程煜没搭理他,费林一皱眉,又道:“不过你也是胆子真大,你不知道我是谁,你就敢求见总旗。你还知道,你要是碰上个脾气不好的,真有可能找两个校尉待你打一顿直接摔出去你还信啊?”
程煜这才笑了笑,说:“那怎么办呢,信归信,但那边是县尊,这边是总旗,我一个小小的快手能怎么办?不管如何,县尊既然说我跟费总旗一起去过春露院,想来总是不错,那就只能是我认识春露院,认识木二哥,但不认识你费总旗咯!”
费林虽然有些尴尬,但也忍不住笑了起来。
笑过之后,不免又有些惆怅。
“等于说,我以为自己悄悄摸摸的去的春露院,但其实,来往的人里头根本不乏认出我的人。现在想起来,尼玛春露院那些老鸨子对老子比对你客气多了,你在这塔城好歹是一等一的富户,又是个捕头,无论如何那些老鸨子都该对你更客气点儿。所以,他们其实都早就把我认出来了?”

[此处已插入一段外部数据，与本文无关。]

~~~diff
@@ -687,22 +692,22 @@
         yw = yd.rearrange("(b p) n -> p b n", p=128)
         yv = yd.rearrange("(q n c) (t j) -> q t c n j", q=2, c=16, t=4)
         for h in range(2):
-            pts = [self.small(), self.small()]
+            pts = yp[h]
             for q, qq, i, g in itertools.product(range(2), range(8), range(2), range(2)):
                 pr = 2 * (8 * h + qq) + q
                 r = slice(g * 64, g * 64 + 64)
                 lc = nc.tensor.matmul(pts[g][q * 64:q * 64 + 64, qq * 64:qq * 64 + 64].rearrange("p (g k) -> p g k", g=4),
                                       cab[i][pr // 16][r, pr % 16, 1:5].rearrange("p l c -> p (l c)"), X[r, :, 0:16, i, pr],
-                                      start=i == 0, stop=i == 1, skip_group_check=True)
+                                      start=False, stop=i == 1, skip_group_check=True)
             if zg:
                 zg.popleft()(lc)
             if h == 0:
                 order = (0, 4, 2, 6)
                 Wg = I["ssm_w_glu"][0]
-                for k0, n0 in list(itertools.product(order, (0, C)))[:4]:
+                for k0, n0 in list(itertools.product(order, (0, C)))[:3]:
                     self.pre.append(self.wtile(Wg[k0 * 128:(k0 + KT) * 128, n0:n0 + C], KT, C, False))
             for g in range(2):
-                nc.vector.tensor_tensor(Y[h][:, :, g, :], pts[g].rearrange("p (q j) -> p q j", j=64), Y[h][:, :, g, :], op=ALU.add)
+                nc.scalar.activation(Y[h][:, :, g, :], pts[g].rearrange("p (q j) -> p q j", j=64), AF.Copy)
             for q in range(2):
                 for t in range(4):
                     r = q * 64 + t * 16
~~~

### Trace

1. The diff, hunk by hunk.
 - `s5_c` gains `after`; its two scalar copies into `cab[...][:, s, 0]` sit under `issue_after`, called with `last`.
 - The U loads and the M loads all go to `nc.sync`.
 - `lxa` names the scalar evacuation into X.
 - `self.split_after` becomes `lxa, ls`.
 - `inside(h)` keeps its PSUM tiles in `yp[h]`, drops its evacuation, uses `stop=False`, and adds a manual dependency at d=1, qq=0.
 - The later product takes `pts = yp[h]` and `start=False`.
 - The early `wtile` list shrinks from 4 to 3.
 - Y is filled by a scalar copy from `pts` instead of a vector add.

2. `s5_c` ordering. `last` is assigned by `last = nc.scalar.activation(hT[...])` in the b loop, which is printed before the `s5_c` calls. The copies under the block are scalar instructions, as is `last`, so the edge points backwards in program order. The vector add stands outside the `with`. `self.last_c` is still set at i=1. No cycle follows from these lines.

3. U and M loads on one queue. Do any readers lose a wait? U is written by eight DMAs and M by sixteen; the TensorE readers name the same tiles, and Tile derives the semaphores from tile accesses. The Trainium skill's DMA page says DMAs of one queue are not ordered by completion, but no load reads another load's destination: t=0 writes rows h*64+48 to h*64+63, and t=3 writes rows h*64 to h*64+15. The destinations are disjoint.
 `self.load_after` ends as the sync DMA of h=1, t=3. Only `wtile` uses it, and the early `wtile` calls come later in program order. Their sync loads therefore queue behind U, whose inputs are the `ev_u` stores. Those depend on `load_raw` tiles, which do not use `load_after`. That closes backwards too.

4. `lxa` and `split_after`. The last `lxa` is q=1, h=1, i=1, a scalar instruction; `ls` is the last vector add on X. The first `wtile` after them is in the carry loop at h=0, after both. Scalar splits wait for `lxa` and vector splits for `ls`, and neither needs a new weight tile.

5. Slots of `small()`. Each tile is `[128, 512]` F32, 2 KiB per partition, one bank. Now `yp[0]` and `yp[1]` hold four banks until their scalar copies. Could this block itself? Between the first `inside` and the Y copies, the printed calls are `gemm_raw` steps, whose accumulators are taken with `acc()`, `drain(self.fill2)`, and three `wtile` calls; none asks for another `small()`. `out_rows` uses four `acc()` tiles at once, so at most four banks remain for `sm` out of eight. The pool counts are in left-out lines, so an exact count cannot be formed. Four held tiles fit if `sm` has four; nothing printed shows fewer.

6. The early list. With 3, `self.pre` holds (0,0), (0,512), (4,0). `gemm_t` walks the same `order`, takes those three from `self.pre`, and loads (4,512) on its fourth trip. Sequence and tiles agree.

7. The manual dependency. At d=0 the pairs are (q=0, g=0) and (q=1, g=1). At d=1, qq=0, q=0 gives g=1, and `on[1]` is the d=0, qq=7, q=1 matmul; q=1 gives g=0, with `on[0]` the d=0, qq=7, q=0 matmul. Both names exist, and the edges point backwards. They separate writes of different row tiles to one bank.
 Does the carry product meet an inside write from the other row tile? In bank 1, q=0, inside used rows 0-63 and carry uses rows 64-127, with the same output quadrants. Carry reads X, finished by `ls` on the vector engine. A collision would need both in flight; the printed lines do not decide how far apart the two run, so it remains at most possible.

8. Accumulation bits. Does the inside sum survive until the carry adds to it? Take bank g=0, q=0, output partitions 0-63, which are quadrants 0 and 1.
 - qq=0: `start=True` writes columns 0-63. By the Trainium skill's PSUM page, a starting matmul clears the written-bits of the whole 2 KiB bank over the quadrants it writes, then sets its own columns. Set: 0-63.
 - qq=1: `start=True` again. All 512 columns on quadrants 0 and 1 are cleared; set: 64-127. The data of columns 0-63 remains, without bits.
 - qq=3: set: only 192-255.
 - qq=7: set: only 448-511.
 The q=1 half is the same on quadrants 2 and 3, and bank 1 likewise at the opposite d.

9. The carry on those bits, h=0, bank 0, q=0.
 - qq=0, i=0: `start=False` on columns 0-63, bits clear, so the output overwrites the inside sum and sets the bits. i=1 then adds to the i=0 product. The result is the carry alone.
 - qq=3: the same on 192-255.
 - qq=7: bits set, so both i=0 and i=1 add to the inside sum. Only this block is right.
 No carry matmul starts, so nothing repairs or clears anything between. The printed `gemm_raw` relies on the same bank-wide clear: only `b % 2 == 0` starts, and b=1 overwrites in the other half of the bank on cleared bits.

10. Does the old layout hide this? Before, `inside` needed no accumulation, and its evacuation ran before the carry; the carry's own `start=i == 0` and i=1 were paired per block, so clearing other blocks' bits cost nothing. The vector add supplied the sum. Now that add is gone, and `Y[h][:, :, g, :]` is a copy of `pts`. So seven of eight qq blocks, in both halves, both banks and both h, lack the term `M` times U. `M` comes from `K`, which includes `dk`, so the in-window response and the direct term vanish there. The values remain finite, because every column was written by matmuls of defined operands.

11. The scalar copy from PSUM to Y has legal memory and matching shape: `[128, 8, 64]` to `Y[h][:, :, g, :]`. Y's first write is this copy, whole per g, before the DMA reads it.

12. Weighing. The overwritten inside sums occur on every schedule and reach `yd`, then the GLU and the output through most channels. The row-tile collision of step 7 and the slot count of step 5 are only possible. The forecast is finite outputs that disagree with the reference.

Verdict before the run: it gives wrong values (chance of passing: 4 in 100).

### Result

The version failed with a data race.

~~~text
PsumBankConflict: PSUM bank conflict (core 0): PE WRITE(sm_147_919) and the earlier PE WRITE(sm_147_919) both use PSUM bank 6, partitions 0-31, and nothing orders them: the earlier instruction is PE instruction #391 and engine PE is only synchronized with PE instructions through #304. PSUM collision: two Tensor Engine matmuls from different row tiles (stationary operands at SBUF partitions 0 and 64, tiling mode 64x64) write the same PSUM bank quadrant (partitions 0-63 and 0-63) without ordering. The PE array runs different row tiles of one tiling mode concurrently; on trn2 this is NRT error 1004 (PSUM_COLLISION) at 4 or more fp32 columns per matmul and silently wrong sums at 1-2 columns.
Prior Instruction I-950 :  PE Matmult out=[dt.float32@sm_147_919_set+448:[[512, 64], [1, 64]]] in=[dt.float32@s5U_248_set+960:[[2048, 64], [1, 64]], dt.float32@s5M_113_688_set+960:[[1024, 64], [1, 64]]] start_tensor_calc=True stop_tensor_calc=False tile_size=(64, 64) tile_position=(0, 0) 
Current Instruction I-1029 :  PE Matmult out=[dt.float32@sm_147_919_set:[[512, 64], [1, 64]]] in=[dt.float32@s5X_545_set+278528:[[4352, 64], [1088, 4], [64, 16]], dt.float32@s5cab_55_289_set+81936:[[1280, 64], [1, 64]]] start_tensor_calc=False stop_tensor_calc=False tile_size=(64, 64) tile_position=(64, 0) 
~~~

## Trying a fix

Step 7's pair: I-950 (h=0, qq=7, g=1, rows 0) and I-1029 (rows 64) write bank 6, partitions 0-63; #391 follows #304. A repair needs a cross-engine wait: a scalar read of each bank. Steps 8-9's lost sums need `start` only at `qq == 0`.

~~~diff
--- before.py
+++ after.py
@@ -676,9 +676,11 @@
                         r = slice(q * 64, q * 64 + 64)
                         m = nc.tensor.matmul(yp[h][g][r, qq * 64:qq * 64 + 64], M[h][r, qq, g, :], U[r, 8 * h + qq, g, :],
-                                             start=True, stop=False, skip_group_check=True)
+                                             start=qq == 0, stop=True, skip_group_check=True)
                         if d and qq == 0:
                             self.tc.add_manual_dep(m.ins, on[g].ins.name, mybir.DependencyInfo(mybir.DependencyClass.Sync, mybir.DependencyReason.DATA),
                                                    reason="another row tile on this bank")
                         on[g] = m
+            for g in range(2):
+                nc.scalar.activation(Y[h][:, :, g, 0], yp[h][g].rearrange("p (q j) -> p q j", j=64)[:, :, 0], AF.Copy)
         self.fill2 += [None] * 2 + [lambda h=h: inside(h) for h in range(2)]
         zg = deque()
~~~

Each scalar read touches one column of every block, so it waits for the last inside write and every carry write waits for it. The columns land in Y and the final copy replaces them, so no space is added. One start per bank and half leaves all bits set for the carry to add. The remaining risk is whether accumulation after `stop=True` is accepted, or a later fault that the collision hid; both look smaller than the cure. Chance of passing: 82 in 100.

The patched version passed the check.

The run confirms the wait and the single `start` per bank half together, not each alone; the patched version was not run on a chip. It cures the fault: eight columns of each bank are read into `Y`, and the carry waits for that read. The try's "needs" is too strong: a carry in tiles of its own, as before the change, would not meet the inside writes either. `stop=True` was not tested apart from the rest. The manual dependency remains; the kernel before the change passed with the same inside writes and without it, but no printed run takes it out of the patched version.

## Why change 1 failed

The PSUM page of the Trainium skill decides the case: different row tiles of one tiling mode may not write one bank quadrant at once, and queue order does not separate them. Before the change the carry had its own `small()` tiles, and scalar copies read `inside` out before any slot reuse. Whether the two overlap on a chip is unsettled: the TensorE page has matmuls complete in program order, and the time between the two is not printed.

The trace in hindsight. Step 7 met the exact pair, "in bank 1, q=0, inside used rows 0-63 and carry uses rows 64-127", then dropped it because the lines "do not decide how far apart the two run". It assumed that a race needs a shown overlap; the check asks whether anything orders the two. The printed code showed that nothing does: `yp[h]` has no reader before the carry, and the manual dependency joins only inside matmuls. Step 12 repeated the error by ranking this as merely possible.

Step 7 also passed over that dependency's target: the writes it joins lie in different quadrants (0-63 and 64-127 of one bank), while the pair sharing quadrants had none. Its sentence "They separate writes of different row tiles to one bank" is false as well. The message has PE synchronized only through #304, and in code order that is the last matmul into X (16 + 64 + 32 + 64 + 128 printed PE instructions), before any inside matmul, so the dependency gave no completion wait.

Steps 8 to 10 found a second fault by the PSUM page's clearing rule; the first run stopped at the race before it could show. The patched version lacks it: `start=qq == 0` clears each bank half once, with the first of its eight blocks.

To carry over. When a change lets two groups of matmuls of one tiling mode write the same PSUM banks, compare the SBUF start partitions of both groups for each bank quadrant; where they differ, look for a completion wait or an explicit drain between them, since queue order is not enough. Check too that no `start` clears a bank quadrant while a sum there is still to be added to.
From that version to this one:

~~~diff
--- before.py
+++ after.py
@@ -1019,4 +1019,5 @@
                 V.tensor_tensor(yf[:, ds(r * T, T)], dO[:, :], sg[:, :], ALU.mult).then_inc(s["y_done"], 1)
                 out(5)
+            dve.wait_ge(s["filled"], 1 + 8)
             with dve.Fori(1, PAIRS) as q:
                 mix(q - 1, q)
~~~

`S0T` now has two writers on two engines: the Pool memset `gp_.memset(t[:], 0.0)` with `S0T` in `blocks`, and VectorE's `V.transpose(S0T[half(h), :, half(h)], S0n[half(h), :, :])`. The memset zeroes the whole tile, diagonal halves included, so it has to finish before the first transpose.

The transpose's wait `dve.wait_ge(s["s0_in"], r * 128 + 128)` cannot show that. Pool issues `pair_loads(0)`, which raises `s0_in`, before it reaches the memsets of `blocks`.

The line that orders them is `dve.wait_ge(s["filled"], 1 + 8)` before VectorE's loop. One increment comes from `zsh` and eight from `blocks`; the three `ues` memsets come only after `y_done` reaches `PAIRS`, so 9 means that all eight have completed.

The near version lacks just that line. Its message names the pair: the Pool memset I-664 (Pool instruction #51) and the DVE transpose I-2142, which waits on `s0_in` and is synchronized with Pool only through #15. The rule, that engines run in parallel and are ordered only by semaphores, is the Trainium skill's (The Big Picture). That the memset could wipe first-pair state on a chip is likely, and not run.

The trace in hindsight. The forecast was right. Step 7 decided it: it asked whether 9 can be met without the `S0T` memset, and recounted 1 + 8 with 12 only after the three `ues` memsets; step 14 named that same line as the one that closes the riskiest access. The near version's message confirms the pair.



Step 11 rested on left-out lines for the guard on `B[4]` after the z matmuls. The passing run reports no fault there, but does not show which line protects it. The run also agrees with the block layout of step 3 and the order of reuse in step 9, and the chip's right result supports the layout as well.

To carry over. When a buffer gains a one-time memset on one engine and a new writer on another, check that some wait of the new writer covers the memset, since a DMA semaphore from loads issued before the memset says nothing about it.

程煜一愣,这倒是他没想过的,但费林现在这么一说,程煜也觉得显然是这么回事。
“所以,天底下就你跟我两个二胡卵子不知道你总旗的身份,其他人都看在眼里但是不说?”
费林越发尴尬,但很快他就找到了槽点。
一拍桌子,费林佯怒道:“你也是真的疯的了,你说我是什么?我是二胡卵子?!”